Breast Cancer Forum Analysis
- Category: Data Analysis
- Company: Private Client (UpWork)
- Code Repo: Private
- Language: Python
Worked on a long-term, multi-stage project on UpWork to perform exploratory analysis including a multi-stage project involving data scraping, exploratory analysis (using sentiment extraction) and unsupervised clustering.
Data Scraping
Initially worked on a simple bot that scraped HTML pages from the Inspire Medical Forum. However, the forum restricts user information to only logged-in users. Thus, in the second phase, developed a crawler bot using Python's excellent Selenium library that could log-in and scrape user and thread information using a Chrome instance.With the help of this bot, I scraped over 50k user posts on threads and around 6k user profiles.
Sentiment Analysis
Performed sentiment analysis to extract the sentiment of user posts using two approaches,• Positive and Negative words approach which weighs the use of positive words against negative words to score a certain sentence.

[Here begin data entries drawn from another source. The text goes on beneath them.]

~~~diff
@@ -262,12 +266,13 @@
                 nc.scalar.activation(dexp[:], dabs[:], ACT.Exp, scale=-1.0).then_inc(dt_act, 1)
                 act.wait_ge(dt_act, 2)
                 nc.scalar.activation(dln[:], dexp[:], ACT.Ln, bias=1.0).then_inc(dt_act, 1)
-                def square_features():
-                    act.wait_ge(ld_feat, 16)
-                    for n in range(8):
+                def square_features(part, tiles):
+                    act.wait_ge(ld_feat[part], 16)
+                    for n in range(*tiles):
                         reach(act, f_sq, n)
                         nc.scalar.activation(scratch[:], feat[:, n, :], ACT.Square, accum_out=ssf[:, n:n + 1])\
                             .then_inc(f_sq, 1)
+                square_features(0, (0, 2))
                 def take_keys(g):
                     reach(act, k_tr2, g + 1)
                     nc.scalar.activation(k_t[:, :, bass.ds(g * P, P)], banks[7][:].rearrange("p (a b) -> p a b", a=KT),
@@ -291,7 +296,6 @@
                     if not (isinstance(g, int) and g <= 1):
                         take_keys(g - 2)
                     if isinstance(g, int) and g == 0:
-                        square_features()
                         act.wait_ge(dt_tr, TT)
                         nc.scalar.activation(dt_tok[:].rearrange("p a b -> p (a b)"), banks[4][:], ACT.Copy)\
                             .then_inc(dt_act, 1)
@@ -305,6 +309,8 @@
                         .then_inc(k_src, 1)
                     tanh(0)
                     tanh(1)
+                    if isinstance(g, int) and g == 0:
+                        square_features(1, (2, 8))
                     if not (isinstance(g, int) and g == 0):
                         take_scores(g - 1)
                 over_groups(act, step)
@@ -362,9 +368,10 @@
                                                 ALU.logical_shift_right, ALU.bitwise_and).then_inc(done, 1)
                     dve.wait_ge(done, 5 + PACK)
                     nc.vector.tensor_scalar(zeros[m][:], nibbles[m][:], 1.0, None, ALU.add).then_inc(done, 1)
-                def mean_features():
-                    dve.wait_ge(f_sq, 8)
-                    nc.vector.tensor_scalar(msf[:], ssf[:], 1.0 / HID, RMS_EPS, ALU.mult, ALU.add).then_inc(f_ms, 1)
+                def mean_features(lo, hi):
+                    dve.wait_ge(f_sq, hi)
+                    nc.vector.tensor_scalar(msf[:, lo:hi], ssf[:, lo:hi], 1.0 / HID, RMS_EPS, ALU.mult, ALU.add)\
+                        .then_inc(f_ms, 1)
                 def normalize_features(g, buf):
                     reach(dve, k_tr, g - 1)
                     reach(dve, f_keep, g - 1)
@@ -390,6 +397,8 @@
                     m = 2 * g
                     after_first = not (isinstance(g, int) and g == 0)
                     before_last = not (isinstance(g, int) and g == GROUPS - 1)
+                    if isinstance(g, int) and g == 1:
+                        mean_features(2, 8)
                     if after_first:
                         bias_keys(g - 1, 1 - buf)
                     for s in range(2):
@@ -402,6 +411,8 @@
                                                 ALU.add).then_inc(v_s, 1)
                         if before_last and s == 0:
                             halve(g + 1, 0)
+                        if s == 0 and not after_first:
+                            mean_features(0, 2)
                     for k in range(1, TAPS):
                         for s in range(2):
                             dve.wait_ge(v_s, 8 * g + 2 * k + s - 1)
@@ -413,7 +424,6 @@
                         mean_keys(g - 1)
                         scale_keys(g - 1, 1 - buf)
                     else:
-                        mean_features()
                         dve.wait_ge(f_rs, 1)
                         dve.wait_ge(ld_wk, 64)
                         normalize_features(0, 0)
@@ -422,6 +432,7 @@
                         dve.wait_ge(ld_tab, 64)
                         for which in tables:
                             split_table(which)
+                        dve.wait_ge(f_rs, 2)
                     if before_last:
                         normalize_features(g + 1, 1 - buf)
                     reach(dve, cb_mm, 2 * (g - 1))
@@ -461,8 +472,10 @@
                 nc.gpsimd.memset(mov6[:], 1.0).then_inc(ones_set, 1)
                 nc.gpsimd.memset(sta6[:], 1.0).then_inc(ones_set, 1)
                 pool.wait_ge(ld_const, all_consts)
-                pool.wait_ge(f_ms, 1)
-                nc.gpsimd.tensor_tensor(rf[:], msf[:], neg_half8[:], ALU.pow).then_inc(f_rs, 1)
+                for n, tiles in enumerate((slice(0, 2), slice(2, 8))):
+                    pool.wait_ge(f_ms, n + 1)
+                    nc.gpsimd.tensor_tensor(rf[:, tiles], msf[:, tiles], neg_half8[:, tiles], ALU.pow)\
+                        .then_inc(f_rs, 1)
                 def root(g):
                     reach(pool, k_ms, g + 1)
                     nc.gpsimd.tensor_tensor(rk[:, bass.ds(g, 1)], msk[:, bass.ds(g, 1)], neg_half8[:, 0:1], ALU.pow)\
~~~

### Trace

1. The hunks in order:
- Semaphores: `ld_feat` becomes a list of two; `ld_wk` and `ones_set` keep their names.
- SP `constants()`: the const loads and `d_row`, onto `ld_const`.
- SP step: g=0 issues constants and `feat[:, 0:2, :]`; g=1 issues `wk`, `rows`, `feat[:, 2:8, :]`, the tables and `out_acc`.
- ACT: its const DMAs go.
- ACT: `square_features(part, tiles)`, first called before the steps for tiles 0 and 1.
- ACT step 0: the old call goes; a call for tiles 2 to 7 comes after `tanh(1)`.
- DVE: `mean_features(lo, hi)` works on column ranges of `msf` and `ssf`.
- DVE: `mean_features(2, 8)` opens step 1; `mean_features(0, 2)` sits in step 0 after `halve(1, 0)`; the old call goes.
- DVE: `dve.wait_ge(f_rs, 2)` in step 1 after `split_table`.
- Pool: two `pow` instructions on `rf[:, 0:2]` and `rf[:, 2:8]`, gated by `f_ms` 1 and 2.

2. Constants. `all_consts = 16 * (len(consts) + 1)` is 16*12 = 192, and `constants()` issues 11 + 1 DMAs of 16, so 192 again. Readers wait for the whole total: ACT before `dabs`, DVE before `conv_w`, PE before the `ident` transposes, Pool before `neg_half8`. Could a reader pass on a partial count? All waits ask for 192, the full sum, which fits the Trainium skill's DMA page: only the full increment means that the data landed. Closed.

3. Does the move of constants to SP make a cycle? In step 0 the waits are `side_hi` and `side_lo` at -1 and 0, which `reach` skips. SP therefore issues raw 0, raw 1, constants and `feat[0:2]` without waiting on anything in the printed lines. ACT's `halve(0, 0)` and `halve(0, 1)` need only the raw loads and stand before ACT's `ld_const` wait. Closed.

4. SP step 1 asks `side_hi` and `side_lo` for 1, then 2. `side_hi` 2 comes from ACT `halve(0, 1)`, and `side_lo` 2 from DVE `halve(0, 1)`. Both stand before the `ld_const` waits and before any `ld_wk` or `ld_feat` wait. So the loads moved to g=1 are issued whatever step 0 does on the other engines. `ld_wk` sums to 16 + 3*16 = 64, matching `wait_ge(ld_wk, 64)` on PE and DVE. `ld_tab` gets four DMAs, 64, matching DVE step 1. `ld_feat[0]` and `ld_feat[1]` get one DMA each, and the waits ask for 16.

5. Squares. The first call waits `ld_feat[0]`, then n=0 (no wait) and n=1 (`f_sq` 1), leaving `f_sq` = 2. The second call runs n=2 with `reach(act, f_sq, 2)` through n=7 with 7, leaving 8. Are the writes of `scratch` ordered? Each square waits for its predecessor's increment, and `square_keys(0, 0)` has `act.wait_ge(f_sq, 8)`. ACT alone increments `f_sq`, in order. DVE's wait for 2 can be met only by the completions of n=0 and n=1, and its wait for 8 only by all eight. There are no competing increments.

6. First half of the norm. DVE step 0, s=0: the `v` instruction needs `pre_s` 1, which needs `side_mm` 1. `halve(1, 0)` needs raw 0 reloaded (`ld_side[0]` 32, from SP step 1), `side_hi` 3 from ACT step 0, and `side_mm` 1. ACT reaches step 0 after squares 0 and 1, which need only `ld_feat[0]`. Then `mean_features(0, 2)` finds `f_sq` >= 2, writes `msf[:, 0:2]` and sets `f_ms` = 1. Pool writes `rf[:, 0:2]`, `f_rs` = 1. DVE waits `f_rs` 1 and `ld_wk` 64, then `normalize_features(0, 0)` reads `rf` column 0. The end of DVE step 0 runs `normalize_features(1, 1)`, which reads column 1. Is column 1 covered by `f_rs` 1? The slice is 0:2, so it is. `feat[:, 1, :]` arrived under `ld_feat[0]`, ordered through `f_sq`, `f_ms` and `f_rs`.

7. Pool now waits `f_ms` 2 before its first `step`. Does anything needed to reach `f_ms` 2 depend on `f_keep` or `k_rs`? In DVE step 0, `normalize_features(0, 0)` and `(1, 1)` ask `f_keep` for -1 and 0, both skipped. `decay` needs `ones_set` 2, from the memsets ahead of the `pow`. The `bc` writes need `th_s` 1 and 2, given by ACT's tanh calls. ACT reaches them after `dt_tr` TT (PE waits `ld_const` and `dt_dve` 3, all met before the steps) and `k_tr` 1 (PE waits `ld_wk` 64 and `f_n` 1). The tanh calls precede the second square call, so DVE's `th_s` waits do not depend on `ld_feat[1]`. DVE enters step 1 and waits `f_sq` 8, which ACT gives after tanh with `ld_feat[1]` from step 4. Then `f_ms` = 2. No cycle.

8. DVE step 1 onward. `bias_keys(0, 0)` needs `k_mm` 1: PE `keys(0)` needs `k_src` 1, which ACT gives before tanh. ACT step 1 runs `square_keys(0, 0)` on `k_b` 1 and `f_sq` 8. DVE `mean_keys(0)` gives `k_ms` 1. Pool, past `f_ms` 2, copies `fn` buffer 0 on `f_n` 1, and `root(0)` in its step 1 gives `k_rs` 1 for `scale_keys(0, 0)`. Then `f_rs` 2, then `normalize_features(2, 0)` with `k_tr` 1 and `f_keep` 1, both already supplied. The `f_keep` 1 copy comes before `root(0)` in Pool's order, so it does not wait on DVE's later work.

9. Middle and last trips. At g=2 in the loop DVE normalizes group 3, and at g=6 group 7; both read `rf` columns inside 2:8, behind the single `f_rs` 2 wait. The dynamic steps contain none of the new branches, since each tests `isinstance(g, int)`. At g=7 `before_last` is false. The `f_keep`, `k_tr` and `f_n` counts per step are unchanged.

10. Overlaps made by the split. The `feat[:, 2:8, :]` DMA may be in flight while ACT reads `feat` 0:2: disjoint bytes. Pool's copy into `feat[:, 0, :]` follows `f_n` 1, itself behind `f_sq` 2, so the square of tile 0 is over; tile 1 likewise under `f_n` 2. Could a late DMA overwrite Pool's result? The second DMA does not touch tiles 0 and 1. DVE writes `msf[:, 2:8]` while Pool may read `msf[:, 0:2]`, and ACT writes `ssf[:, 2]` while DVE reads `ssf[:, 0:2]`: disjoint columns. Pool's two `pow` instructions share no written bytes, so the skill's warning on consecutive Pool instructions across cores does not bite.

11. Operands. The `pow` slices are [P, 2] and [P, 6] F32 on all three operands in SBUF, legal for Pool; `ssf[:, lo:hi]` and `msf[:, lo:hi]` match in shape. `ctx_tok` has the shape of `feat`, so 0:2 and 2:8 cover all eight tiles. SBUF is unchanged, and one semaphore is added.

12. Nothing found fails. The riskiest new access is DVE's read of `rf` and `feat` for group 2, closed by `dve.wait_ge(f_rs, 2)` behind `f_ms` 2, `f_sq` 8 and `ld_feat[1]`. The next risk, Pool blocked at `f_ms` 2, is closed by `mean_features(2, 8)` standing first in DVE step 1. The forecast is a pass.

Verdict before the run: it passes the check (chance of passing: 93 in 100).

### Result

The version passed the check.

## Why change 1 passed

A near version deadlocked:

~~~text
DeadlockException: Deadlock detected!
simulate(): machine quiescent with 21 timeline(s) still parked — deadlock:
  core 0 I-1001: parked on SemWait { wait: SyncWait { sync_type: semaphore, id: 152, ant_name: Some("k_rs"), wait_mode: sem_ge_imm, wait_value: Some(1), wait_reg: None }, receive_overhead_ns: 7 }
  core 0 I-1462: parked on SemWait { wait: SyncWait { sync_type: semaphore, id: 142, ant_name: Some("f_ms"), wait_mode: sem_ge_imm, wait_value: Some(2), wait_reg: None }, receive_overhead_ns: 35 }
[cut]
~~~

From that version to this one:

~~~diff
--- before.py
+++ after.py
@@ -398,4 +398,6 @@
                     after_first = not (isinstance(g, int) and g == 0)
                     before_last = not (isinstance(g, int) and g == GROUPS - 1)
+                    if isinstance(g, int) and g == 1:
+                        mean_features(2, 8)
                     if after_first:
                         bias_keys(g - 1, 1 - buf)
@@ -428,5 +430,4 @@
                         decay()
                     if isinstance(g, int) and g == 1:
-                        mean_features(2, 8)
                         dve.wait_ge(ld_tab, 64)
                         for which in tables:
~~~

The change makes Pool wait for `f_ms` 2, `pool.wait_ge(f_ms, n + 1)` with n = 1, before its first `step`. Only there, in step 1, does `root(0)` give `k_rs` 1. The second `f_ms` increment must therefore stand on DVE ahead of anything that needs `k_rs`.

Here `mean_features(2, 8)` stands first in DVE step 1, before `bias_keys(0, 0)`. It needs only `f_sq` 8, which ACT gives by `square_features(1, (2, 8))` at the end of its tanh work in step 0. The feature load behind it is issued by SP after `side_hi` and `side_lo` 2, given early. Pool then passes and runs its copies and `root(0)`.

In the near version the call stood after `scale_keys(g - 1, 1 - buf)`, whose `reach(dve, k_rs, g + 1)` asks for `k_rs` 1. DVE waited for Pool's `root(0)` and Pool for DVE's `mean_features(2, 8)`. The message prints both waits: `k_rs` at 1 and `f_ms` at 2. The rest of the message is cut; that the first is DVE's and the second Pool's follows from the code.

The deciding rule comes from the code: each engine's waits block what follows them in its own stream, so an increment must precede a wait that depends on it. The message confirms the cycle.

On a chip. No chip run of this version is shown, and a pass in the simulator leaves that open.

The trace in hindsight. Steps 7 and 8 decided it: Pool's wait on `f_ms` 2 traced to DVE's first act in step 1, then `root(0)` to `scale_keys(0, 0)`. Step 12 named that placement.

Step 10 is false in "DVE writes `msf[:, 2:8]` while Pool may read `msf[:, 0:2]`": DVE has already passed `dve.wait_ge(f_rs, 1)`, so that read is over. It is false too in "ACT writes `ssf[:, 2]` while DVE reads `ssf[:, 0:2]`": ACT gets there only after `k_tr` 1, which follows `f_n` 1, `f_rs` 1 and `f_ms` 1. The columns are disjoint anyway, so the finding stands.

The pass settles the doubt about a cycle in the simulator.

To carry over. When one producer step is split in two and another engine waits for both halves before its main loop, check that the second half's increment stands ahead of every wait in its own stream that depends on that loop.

• An open-source lexicon and rule-based sentiment analysis tool called vaderSentiment that is specifically attuned to sentiments expressed in social media.
K-Means Clustering
Used an the unsupervised clustering method, called K-Means clustering, to cluster posts based on different metrics including,• Medical Drugs discussed in the post as categorical variables. The drugs were extracted based on lexicons provided by the client. Used exact match heuristics to extract their similarity.
• Sentiment score of the post.
• Similarity of the user's interests and communities they were member of who created that post.